- **EXERCISE DIRECTIONS**
Keep only the lines of the listing that include the word "side", and copy them.

- **EXTRACTED ENTRIES**

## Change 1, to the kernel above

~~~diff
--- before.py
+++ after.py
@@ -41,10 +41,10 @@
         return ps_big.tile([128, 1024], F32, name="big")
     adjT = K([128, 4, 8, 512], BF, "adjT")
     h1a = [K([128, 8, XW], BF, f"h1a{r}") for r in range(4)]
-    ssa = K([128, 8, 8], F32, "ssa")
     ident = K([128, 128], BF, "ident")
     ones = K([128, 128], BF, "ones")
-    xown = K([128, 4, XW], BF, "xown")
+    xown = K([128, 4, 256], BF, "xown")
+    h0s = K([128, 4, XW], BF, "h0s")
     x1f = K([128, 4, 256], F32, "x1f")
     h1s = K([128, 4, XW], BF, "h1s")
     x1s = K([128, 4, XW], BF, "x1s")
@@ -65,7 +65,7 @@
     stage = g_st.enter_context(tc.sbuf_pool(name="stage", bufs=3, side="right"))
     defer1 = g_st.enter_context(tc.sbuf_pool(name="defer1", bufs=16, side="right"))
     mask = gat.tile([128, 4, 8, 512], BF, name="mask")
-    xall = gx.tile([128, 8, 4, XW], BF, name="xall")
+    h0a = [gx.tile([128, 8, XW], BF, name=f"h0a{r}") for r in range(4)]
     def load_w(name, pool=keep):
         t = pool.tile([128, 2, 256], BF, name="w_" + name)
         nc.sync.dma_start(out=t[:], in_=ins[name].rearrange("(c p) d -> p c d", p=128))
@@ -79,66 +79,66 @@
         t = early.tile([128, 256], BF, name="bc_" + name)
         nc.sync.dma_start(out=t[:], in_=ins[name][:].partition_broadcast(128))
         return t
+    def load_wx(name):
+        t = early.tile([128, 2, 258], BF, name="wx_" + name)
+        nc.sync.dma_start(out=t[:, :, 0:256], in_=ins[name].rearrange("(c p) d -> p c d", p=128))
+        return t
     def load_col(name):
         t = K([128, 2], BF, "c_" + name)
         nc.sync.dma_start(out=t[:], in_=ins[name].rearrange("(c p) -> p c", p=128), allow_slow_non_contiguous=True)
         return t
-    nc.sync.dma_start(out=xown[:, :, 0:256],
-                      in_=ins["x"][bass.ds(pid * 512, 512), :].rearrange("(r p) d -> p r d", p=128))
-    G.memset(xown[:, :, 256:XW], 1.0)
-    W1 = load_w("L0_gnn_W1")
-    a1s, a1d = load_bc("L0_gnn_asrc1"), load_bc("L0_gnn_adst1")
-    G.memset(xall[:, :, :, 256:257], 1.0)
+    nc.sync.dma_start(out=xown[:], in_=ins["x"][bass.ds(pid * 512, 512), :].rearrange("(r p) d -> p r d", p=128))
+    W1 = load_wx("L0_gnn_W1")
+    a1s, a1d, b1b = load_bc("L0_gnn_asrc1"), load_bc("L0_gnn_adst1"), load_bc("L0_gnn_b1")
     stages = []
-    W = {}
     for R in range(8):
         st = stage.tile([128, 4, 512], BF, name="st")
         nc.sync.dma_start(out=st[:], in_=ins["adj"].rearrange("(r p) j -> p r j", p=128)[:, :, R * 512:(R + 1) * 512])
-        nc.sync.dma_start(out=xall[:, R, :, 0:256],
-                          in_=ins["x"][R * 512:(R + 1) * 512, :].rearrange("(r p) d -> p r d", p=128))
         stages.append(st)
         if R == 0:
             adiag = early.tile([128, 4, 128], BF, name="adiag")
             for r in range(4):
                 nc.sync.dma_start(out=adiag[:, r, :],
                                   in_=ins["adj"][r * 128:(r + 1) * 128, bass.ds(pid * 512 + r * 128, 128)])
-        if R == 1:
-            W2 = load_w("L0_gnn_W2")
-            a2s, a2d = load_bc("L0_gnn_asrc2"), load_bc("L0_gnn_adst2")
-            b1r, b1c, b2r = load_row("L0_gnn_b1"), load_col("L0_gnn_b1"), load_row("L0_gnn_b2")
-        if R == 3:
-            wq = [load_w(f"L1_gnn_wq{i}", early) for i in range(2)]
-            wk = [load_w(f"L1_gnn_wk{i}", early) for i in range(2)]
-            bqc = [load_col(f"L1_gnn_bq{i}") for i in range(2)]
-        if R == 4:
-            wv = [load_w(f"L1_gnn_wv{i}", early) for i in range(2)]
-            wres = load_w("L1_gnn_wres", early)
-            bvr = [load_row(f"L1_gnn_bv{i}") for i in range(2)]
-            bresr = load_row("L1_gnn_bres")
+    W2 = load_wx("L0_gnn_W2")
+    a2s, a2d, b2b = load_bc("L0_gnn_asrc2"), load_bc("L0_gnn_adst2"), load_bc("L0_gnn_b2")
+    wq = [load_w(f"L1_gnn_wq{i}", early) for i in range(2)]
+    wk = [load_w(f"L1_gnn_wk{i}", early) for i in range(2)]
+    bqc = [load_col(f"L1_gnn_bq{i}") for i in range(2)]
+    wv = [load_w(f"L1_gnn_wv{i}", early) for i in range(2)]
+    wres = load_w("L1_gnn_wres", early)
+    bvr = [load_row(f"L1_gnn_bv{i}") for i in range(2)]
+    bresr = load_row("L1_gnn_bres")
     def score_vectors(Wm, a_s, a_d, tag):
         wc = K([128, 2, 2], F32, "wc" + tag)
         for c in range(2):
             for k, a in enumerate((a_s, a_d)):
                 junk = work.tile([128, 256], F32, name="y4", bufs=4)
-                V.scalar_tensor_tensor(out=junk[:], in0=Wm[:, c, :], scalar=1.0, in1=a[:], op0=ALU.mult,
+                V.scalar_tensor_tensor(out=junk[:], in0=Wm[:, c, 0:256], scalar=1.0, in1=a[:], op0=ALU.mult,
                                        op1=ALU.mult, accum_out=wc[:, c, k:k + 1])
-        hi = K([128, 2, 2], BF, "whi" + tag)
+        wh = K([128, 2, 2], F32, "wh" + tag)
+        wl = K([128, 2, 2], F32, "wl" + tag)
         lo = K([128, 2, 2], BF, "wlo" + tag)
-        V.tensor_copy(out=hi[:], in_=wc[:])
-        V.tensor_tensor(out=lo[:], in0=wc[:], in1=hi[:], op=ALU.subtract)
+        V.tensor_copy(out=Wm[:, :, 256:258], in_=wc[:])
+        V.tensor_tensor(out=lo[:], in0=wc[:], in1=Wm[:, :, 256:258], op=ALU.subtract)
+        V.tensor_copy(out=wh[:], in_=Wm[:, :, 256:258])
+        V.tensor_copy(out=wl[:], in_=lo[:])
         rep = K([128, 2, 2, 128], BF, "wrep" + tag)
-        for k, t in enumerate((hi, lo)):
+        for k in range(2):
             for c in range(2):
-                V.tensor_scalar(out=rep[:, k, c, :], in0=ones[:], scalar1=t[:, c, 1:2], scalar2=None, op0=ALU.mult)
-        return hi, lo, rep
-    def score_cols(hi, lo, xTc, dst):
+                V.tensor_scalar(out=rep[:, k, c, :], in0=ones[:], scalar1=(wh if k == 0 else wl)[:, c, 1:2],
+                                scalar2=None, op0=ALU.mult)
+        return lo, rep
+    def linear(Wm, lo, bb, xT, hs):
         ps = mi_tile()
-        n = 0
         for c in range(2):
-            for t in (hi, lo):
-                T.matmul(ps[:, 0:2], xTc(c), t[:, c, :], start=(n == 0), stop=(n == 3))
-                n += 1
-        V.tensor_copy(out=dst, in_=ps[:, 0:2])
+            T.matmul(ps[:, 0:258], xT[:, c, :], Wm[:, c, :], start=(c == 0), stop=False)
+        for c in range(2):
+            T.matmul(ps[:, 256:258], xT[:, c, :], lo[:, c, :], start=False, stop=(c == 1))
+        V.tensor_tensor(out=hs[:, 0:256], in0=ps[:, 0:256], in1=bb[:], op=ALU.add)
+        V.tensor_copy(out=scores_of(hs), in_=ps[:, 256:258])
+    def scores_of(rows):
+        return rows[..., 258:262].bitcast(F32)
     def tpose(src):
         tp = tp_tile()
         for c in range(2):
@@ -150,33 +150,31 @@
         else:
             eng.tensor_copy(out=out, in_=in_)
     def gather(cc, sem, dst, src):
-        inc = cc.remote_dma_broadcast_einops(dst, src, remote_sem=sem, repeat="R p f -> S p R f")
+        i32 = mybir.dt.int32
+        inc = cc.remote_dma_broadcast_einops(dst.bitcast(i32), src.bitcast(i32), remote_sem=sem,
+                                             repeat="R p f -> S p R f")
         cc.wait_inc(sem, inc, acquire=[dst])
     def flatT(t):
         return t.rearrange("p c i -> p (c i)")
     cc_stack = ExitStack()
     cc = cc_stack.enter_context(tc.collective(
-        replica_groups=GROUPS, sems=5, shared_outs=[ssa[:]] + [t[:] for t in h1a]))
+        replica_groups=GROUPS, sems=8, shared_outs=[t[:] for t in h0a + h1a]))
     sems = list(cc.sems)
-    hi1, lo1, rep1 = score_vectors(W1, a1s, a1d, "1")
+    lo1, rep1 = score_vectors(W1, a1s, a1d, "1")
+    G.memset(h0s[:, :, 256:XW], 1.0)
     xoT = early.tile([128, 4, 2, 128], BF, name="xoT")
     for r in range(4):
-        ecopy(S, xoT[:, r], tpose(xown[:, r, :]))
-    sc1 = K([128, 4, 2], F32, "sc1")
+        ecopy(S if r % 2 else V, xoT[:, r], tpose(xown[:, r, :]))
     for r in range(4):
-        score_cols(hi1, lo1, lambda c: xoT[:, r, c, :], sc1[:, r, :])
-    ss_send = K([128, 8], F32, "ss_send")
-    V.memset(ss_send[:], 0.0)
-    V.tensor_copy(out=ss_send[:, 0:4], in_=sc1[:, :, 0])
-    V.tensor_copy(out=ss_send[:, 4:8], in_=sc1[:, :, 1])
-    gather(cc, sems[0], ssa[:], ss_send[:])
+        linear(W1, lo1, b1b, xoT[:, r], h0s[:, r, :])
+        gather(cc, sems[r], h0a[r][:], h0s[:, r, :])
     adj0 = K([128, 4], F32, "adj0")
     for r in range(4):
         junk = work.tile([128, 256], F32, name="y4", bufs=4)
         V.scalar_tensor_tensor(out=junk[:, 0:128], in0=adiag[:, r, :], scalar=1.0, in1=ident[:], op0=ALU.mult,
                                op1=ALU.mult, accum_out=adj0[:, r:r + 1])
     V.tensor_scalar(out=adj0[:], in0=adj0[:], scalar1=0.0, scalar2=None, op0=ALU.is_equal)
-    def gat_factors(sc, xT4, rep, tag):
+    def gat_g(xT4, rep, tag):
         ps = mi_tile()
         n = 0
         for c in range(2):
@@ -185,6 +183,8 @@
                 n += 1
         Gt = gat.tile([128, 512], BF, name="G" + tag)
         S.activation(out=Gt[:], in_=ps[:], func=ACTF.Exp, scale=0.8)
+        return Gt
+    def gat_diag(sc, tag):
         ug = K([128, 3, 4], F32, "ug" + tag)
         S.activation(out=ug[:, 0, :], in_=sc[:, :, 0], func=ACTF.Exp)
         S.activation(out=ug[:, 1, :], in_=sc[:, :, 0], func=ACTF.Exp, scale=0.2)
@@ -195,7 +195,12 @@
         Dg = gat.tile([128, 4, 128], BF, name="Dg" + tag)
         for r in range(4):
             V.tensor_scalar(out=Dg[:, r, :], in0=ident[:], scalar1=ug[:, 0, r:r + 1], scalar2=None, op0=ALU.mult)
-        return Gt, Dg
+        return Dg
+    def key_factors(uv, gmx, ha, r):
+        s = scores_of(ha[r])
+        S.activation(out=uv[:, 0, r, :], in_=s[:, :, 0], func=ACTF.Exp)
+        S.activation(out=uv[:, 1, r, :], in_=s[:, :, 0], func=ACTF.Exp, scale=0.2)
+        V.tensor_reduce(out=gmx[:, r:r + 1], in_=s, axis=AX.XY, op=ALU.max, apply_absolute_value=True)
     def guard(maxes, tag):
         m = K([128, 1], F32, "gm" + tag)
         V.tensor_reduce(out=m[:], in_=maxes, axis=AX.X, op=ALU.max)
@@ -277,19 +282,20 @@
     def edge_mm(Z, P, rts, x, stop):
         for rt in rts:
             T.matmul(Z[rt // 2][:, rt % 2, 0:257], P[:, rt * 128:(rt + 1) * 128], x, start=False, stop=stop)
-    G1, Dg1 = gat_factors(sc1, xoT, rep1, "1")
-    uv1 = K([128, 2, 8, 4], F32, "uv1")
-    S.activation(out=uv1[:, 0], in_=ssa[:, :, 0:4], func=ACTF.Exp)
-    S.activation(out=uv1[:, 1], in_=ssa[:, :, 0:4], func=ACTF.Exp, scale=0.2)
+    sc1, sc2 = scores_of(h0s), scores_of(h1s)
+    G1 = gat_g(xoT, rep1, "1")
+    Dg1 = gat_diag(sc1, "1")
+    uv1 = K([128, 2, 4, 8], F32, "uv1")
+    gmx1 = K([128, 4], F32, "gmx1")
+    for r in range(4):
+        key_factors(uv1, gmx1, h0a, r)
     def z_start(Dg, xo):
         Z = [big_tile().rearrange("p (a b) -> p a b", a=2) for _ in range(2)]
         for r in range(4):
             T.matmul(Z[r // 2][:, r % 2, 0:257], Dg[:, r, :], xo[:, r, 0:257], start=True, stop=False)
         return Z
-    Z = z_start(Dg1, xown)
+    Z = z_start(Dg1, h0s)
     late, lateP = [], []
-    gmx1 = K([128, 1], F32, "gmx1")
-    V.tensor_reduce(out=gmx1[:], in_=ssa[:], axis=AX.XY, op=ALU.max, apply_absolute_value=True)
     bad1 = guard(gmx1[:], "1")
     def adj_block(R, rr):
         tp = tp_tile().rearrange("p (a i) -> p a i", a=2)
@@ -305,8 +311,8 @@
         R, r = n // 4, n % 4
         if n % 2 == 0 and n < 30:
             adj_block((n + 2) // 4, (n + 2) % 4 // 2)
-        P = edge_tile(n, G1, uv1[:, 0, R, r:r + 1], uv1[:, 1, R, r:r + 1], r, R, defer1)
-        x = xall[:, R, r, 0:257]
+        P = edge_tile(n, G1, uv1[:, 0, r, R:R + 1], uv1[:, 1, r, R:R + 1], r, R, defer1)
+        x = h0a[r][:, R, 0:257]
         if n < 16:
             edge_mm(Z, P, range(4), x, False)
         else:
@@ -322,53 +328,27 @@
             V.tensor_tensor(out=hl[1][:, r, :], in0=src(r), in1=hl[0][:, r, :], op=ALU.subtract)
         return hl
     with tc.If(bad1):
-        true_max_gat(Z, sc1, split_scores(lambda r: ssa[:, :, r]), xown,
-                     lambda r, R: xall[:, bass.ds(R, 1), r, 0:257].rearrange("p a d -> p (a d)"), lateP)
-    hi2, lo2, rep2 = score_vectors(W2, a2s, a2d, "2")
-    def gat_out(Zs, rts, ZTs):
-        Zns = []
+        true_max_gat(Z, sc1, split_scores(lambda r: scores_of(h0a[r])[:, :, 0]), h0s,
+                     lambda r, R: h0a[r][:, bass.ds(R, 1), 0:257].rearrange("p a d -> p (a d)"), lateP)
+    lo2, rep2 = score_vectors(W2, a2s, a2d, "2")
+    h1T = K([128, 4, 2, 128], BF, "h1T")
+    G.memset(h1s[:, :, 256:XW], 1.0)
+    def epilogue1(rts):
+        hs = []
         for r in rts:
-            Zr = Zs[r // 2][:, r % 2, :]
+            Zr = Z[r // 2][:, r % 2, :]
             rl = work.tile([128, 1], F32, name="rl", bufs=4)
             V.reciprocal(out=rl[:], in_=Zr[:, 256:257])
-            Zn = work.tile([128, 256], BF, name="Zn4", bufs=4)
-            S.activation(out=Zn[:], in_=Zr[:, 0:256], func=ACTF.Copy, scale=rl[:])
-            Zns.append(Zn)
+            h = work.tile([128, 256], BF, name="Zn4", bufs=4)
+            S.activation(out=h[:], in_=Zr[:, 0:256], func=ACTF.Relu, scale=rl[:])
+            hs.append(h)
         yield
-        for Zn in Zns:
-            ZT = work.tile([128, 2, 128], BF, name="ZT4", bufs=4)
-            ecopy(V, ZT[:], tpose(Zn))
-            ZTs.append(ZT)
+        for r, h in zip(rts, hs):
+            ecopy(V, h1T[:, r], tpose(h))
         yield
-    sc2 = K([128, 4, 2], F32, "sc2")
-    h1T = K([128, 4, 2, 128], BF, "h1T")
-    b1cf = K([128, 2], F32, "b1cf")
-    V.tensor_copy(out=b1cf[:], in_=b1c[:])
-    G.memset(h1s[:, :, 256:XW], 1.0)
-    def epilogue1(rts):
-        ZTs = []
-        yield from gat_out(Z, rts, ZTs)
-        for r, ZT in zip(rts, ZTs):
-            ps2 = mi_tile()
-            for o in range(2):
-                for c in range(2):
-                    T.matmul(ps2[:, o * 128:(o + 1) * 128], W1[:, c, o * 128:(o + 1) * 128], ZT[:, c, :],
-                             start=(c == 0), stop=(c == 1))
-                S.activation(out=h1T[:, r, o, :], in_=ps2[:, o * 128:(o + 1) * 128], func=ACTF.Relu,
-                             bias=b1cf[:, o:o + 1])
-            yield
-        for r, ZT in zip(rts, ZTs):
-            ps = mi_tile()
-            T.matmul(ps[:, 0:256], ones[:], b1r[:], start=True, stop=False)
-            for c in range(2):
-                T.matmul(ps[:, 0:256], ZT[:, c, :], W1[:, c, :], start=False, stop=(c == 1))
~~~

- **WORKED SOLUTION**
     stage = g_st.enter_context(tc.sbuf_pool(name="stage", bufs=3, side="right"))
     defer1 = g_st.enter_context(tc.sbuf_pool(name="defer1", bufs=16, side="right"))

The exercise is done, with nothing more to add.